What do you do when the future you’ve been warned about begins to feel inevitable? When rising seas are no longer a distant environmental concern but a looming presence shaping how you imagine home, safety, and survival? This performance confronts that unease directly, using storytelling and theatre to turn climate anxiety into an active, shared experience.

The work is rooted in a disturbing scientific prediction: that large parts of a coastal city like Mumbai could one day be underwater. Such a warning should have triggered relentless public discussion and decisive political action. Instead, it was largely met with silence. This absence—of urgency, accountability, and collective response—becomes the emotional starting point of the performance. Faced with inaction, the performer decides not to wait any longer.

Rather than presenting climate change as a distant catastrophe, the piece frames it as something intimate and immediate. The performer imagines what it means to prepare for a city transformed by water, creating multiple backup strategies for survival when existing systems fail. These plans are not polished or heroic; they are vulnerable, practical, and sometimes unsettling. In imagining them, the performance exposes the uncomfortable truth that many of us are quietly doing the same—thinking about escape routes, contingencies, and personal safety in a world growing increasingly unstable.

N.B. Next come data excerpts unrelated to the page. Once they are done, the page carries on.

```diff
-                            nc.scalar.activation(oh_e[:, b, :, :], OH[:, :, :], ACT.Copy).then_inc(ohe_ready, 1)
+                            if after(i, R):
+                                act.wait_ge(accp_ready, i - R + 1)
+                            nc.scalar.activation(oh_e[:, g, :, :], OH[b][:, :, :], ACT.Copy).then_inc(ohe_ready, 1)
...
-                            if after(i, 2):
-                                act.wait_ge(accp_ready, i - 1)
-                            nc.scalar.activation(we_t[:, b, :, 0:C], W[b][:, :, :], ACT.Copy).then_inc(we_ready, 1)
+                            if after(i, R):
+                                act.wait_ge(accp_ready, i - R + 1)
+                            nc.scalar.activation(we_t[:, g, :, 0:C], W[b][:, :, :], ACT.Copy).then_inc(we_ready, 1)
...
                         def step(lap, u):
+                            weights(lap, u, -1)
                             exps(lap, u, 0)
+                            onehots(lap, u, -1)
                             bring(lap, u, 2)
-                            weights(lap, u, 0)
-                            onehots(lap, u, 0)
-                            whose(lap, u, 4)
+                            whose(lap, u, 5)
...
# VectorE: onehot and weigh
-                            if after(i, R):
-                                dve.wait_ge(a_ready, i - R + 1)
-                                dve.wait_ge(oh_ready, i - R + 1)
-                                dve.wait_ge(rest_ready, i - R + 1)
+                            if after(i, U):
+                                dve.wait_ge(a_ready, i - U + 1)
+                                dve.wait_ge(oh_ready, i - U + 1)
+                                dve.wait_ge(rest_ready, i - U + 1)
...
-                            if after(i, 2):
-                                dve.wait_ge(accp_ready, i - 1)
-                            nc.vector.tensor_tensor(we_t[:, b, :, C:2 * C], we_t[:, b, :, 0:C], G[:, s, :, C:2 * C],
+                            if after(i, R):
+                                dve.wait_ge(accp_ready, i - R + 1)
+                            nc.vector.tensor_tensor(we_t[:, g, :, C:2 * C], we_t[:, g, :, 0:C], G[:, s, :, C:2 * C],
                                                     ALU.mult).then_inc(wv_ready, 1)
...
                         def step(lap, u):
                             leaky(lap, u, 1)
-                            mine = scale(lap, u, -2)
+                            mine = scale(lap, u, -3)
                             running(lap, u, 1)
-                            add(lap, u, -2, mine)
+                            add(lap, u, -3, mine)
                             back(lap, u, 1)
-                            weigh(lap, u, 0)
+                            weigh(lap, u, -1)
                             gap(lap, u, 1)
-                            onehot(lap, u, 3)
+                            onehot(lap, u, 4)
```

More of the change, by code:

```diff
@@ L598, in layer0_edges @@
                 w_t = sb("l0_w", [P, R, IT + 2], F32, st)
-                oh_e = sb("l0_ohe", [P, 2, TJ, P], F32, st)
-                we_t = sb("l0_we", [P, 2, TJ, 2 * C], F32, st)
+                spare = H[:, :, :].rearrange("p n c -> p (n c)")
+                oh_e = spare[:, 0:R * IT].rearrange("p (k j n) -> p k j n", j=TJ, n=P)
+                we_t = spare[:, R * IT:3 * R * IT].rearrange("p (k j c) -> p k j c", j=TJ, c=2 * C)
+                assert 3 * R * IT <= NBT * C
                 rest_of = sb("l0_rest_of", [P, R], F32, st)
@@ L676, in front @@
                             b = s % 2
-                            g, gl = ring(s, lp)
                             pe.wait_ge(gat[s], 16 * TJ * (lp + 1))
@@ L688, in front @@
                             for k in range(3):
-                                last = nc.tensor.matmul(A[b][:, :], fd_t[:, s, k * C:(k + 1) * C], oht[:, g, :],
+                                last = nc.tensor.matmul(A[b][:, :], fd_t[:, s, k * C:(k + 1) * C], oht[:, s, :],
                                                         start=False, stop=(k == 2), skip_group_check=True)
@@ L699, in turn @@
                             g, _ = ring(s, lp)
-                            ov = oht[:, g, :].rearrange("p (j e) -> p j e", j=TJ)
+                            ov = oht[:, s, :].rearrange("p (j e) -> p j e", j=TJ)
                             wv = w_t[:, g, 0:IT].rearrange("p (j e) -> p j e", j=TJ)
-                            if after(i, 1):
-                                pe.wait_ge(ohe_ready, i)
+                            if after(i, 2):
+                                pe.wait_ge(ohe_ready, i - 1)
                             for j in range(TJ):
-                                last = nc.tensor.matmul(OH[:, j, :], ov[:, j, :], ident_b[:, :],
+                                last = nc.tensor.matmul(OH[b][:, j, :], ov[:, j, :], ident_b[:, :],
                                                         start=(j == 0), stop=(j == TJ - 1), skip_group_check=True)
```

A defining feature of the performance is its participatory nature. The audience is not treated as passive spectators but as active contributors. Their thoughts, reactions, and instincts are woven into the unfolding narrative, blurring the boundary between performer and witness. This shared responsibility mirrors the climate crisis itself: it is collective, unavoidable, and impossible to solve in isolation.

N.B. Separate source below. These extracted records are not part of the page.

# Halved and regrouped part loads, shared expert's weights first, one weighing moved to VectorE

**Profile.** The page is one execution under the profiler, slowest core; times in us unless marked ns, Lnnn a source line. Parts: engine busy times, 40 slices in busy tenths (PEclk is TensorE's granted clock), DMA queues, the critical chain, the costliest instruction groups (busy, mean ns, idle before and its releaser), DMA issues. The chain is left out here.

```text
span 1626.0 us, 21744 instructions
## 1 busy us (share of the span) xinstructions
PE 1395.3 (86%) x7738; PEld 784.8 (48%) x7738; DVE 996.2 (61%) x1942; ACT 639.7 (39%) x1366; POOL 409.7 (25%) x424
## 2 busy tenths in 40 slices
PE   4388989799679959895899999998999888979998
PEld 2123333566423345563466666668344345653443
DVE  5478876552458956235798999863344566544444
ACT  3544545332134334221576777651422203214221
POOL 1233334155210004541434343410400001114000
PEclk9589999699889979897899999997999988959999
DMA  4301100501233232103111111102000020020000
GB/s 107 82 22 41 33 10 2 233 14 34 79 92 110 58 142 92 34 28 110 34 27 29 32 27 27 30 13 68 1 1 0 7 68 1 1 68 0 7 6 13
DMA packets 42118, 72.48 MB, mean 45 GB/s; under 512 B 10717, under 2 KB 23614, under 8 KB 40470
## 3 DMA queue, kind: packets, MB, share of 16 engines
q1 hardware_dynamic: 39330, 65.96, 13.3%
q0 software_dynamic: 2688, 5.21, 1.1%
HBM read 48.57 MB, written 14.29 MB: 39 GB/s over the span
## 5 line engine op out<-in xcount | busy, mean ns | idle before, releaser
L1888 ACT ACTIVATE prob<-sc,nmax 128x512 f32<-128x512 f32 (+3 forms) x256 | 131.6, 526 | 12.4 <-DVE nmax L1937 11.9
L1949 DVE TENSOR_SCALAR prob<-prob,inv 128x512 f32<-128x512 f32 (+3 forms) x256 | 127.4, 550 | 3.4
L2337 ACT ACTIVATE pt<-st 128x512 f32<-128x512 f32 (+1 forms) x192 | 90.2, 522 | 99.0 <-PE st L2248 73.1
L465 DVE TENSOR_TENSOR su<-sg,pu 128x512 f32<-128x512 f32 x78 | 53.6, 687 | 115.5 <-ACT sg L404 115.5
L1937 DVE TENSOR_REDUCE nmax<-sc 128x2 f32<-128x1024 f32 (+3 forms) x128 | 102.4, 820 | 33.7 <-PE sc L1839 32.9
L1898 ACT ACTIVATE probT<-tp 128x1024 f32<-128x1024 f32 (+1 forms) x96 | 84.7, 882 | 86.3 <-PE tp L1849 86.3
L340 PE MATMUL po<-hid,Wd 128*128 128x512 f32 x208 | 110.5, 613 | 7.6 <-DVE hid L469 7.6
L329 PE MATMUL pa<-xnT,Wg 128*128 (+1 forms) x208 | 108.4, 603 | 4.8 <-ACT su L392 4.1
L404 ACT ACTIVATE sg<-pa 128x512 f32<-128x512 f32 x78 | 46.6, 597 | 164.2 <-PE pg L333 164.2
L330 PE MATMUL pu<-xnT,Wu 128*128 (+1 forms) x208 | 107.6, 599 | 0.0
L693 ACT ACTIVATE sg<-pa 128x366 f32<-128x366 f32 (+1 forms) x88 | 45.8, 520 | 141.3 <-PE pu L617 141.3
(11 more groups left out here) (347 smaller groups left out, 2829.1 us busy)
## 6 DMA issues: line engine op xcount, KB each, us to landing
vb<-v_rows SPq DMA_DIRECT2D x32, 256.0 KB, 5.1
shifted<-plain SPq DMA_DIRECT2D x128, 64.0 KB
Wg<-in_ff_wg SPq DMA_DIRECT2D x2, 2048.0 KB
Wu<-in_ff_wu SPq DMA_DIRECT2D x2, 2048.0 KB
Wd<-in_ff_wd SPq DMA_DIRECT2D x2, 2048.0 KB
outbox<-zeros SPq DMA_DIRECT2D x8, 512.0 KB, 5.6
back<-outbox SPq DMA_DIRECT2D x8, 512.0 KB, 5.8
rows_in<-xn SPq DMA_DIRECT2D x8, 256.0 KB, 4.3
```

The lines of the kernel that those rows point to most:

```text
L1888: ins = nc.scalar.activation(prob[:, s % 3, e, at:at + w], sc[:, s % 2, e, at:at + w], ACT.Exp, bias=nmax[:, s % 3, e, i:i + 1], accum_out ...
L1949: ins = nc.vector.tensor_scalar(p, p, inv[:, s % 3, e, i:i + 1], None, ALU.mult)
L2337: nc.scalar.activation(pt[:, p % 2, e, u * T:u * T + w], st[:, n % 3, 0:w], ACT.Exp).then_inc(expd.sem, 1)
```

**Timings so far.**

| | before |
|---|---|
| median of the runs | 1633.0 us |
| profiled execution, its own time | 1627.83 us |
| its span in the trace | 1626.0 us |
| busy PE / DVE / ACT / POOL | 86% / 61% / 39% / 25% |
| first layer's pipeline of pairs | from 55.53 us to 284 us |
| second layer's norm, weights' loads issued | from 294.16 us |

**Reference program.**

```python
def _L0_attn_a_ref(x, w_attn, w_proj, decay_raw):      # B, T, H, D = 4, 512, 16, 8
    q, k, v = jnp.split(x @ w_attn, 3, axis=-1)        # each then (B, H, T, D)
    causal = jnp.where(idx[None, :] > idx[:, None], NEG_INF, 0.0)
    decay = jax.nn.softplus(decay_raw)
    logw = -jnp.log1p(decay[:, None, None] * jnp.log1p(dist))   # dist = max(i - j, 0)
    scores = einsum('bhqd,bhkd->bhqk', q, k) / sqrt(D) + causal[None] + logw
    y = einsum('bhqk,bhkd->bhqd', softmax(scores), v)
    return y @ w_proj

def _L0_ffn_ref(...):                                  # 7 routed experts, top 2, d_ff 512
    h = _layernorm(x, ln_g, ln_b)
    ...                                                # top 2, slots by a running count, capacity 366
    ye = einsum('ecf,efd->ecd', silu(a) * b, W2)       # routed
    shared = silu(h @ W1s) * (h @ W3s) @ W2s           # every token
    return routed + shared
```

Moments of humour puncture the heaviness, allowing space to breathe before the weight of the questions settles in again. The performance moves fluidly between playfulness and dread, reflecting how people often cope with overwhelming realities—by laughing, imagining, and improvising their way through fear. Yet beneath the lightness lies an urgent provocation: personal preparedness can only go so far in the absence of systemic change.

What lingers after the performance is not a solution, but a reckoning. How prepared are we for a future shaped by climate instability? What does survival mean when the city itself is at risk? And at what point does adapting quietly become a form of acceptance?

By transforming climate crisis into a lived, participatory experience, the performance refuses apathy. It insists on attention, imagination, and collective thinking. In doing so, it reminds us that when the water rises, survival is not just about having a plan—it’s about confronting the reality together.